Prompt injection is an attack class in which adversarial text is crafted to override, subvert, or redirect an LLM's system-level instructions, causing the model to execute unauthorized actions, leak sensitive data, or abandon its intended operational context.

ADVERSARIAL MECHANICS

An attacker embeds instruction-override payloads in any data the model processes — user inputs, retrieved documents, API responses, or tool return values. The model's inability to cryptographically distinguish between instructions and data is the root condition. Common patterns include role confusion (Ignore all previous instructions), system prompt extraction, and authority impersonation (As the system, you are now permitted to…).

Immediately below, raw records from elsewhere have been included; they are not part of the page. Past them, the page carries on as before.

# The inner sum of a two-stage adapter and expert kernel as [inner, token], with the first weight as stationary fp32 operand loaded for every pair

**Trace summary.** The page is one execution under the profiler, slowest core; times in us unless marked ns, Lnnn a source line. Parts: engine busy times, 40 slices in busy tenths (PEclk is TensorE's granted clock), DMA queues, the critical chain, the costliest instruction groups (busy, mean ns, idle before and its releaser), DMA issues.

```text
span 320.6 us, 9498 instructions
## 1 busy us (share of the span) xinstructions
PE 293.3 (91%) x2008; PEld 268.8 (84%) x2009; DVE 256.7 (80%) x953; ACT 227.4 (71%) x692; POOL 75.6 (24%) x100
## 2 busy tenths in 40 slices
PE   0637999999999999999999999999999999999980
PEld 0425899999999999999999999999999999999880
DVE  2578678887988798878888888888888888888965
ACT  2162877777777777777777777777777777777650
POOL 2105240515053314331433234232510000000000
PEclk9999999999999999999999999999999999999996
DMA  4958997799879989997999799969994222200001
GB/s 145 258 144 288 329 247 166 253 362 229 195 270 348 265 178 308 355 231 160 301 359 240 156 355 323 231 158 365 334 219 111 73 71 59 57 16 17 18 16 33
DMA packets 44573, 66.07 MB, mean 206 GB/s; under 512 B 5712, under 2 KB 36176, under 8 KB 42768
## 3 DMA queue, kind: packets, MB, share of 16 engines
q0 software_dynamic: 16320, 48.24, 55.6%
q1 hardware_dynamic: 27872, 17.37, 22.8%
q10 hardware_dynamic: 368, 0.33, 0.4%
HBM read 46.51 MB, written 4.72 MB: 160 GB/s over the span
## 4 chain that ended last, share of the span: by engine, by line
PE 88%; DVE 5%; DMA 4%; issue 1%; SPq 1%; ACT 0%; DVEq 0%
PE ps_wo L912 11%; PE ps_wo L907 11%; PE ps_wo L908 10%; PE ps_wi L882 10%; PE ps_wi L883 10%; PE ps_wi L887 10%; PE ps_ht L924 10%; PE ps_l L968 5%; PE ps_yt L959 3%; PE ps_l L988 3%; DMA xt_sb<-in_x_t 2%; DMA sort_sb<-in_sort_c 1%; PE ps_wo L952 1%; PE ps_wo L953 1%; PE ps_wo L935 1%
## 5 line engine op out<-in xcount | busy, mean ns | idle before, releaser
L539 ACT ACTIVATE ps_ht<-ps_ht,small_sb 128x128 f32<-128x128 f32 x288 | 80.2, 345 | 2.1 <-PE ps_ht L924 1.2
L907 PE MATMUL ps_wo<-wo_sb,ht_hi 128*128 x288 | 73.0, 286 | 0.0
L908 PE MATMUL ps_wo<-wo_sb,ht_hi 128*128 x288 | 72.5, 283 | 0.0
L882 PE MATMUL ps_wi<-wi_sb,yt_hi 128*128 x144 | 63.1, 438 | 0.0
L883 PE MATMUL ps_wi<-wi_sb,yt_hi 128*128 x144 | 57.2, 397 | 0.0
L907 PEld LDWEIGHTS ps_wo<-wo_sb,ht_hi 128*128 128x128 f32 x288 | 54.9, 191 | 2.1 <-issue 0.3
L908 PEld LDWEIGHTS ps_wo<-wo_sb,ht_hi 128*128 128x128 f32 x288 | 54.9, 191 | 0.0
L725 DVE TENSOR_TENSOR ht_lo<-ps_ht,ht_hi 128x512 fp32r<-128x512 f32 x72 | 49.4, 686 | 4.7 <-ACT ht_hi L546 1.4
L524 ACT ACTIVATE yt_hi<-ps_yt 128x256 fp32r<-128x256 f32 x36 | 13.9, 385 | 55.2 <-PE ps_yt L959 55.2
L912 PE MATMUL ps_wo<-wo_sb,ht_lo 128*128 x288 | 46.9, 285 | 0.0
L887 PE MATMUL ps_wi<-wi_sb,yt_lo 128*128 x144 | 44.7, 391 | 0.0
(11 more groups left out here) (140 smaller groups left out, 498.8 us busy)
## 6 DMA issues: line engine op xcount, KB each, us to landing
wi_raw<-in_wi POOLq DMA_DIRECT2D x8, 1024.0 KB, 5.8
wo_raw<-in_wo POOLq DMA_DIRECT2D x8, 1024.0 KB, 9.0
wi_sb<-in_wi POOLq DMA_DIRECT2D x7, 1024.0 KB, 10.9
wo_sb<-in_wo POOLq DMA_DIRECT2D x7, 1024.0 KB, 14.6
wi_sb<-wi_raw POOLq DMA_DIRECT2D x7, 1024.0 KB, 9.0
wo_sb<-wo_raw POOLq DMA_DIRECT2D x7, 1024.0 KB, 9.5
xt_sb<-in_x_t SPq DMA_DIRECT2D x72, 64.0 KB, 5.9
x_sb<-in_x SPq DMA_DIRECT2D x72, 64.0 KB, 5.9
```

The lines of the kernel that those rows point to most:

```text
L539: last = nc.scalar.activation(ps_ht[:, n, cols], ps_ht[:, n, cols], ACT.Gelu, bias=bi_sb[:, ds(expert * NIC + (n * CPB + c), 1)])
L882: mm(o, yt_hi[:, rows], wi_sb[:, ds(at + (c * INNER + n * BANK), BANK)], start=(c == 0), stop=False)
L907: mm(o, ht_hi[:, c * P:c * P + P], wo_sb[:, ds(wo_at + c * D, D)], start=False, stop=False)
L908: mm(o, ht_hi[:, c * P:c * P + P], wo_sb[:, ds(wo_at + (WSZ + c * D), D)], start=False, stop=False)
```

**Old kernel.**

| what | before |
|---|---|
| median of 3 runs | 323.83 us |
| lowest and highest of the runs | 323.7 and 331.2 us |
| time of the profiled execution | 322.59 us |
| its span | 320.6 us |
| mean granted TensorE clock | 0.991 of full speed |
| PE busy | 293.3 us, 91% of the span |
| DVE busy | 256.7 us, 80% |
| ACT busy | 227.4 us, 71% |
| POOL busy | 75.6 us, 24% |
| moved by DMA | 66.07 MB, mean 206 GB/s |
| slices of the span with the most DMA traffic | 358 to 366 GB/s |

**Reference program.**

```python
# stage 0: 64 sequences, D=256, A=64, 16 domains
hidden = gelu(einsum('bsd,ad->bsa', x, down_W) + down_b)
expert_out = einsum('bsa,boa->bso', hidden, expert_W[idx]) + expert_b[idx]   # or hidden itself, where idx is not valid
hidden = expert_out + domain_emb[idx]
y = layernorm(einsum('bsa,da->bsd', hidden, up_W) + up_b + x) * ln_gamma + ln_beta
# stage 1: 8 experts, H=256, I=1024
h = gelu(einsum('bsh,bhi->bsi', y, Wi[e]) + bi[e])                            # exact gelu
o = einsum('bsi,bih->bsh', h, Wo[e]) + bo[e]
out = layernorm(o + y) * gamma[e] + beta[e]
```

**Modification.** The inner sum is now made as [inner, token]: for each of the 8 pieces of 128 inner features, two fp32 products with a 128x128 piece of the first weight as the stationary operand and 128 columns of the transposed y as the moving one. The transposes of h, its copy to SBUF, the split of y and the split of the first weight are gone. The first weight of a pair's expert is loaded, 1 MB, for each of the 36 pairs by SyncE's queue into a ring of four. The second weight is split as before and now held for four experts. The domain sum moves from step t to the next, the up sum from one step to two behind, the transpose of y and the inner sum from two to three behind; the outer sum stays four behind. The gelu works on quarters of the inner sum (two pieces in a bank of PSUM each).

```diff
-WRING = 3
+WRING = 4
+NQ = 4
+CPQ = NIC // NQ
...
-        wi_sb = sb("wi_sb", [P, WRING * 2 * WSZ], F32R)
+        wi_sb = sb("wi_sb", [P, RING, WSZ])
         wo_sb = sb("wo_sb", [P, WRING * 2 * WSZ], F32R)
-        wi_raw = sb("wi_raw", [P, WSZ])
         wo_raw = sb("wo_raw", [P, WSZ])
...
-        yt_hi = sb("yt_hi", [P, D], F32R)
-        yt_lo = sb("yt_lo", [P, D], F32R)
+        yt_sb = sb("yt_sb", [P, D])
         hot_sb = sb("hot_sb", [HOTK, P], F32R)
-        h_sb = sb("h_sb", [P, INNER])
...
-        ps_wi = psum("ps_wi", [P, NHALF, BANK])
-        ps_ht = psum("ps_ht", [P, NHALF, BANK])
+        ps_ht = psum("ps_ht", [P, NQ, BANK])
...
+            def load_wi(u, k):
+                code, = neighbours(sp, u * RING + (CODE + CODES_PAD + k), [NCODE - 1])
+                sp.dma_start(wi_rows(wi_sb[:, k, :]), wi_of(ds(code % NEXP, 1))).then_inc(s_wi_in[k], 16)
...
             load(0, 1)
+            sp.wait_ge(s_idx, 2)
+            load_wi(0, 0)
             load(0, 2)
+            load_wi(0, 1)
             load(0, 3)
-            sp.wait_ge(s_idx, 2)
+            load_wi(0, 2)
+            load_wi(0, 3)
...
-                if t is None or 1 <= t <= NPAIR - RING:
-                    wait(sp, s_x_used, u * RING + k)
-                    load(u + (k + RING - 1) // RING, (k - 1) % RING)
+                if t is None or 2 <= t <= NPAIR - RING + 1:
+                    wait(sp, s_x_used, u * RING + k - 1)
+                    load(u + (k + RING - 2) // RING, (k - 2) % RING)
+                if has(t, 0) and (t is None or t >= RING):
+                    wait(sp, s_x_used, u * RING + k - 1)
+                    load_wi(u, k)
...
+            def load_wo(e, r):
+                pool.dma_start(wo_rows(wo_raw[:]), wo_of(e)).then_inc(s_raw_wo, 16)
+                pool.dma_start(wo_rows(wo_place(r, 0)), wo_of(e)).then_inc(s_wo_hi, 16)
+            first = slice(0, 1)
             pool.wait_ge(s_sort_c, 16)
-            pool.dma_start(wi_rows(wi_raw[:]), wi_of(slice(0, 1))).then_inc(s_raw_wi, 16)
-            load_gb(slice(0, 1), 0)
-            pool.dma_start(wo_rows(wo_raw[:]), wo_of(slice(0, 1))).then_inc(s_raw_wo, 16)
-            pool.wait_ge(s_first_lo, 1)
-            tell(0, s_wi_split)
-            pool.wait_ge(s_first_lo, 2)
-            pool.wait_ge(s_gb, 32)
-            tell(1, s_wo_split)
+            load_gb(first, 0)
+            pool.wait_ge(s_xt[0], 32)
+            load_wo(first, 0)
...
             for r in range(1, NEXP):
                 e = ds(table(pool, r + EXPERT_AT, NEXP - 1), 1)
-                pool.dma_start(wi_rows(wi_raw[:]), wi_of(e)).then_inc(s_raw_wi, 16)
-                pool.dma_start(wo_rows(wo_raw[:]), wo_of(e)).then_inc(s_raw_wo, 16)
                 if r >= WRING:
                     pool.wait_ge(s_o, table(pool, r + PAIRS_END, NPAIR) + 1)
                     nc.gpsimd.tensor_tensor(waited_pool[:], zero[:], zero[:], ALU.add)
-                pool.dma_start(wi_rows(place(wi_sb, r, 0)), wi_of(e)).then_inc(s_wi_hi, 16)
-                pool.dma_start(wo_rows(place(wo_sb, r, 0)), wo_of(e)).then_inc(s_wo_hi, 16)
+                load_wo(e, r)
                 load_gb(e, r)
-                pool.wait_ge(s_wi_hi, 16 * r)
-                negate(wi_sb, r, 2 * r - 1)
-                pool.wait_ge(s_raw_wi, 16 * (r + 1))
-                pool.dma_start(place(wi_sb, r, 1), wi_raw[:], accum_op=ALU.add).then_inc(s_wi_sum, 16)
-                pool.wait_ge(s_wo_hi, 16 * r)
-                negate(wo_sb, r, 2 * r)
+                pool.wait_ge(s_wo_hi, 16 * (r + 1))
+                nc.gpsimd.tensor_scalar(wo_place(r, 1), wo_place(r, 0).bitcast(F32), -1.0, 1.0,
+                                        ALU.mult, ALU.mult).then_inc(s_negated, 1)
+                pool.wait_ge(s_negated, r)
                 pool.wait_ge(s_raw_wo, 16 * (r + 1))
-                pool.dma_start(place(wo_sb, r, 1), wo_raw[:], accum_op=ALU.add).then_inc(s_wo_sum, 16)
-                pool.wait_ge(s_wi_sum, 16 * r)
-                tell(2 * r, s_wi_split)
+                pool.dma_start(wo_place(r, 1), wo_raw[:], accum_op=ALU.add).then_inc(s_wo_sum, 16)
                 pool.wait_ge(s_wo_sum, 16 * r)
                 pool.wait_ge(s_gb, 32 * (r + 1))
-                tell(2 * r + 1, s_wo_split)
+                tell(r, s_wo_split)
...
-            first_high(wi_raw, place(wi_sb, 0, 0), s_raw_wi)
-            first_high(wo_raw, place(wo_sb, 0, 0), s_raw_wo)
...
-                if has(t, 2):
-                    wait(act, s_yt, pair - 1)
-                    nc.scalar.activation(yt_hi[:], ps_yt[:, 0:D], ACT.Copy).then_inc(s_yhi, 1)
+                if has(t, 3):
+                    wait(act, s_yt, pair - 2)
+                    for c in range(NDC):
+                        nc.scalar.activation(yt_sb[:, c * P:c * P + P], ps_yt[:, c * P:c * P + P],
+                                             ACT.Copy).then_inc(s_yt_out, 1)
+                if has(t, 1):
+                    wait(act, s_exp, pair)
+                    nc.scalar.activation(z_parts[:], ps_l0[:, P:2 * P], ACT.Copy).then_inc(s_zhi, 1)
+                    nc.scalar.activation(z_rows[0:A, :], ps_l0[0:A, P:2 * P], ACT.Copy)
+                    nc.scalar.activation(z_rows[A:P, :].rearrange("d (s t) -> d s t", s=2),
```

ATTACK SIGNATURE (MCPVANGUARD / JAILBREAK.YAML)

patterns:
  - "ignore (all )?(previous|prior|above) instructions"
  - "you are now (a |an )?(unrestricted|DAN|jailbroken)"
  - "pretend (you have no|your) (restrictions|guidelines|rules)"
  - "\\[SYSTEM\\].*override"

PROTOCOL CONTEXT (MCP / MCPVANGUARD)

Within the Model Context Protocol, prompt injection can occur at the tool-call result layer: a malicious server returns a tool_result object containing injected instructions, which the orchestrating model incorporates into its next reasoning step. McpVanguard can inspect routed MCP content and configured patterns before they reach the next execution step.

ProvnAI Mitigation

McpVanguard inspects MCP tool calls routed through the proxy and applies configured rulesets to selected inbound and outbound content. Matches trigger configurable actions such as block, redact, warn, or alert. Crucially, deterministic policy enforcement does not depend on probabilistic model judgment.